Problem details » Looking through the data, please report how many lines contain the string "traced", giving nothing but the number.

====================

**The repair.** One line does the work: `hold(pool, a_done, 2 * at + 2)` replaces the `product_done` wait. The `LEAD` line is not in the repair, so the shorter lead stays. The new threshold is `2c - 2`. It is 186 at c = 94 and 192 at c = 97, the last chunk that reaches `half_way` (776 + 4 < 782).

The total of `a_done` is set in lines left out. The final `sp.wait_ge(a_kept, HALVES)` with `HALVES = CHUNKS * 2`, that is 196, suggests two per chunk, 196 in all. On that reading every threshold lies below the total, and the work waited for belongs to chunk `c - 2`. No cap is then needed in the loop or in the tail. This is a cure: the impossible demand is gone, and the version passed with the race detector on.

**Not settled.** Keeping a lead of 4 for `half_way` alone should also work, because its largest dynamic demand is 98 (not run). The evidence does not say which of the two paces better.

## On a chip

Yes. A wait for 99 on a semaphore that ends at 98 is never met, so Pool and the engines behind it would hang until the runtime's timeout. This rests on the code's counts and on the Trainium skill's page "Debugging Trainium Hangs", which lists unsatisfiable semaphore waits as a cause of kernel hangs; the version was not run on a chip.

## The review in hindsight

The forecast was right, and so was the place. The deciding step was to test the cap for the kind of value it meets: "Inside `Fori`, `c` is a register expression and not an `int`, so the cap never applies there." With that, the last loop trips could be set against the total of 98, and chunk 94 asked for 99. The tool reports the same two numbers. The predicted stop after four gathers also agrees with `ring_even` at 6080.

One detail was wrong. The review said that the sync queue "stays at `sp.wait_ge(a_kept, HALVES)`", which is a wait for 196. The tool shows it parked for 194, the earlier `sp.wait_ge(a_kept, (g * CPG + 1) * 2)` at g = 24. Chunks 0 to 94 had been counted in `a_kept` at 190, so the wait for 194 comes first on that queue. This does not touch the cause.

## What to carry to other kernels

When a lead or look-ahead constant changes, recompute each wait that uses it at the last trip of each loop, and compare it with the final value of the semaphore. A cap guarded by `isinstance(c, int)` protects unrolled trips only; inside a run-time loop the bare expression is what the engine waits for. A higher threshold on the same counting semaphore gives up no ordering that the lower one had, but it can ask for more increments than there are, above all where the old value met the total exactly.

====================

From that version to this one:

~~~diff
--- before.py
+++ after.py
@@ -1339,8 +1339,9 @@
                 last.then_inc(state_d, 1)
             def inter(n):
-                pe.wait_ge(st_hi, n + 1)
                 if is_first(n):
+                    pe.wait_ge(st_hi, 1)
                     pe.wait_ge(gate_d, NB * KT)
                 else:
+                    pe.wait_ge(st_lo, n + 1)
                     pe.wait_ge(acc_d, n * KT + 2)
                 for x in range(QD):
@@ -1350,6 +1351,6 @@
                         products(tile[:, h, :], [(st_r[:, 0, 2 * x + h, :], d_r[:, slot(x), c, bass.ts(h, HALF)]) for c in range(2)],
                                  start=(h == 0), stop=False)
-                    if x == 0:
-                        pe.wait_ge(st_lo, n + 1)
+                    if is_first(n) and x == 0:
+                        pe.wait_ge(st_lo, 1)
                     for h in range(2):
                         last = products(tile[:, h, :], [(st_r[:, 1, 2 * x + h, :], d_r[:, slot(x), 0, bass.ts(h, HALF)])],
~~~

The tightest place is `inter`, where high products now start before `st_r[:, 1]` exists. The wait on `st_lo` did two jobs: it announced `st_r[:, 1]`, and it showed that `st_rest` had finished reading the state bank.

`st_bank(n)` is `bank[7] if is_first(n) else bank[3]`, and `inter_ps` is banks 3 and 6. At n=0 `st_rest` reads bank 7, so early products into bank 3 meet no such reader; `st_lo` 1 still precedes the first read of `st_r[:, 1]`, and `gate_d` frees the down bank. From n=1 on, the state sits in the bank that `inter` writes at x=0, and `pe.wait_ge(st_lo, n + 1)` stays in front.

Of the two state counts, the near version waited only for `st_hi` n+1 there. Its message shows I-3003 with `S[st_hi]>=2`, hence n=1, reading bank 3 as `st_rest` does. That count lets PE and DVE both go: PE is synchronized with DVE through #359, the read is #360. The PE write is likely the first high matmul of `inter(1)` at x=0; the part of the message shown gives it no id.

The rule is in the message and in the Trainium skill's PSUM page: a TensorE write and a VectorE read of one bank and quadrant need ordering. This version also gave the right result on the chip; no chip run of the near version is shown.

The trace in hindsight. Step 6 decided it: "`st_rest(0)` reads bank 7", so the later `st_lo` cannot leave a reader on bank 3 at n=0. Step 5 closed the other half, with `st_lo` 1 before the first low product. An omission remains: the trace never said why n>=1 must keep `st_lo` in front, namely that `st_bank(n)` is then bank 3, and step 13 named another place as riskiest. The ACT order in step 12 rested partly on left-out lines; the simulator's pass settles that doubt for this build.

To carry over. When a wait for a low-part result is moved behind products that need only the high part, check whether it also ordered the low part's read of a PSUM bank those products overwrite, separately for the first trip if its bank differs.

====================

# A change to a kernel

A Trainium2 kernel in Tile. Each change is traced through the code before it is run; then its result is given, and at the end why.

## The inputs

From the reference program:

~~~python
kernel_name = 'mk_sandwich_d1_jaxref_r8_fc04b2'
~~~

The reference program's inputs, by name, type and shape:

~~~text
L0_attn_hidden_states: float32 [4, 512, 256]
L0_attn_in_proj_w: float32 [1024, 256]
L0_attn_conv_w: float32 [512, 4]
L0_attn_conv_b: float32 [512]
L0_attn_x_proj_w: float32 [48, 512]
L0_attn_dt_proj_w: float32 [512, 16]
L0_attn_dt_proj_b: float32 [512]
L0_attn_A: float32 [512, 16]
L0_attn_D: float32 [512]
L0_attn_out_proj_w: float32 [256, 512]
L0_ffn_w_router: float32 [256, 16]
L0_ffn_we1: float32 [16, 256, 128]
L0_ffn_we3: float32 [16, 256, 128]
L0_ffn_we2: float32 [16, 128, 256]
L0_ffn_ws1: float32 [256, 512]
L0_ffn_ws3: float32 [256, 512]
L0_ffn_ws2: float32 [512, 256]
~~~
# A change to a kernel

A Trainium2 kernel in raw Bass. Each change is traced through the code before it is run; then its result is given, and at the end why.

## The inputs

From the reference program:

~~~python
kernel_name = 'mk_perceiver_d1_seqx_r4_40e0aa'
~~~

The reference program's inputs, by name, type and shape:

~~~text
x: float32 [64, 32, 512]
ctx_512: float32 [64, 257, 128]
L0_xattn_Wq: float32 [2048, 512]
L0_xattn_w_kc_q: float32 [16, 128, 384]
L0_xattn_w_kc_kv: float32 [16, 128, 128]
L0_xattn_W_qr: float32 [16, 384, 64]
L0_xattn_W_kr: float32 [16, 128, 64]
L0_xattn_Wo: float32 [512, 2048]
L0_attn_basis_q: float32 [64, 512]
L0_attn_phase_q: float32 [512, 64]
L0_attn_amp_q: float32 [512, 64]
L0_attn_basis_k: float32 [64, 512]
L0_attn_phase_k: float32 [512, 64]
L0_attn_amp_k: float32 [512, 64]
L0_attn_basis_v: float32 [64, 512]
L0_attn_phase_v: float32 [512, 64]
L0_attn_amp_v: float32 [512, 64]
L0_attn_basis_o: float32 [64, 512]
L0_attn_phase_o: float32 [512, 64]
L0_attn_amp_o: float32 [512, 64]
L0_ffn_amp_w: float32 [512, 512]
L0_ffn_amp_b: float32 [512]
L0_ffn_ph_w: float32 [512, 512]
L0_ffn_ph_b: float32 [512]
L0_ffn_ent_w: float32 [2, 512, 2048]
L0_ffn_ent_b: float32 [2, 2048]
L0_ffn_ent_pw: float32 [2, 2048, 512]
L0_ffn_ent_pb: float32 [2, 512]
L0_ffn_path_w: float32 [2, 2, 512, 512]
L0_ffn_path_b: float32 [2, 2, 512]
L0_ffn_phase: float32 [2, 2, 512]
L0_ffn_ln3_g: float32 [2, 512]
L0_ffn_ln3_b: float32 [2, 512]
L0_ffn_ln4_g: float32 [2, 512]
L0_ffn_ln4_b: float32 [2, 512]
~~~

====================

Your response » 2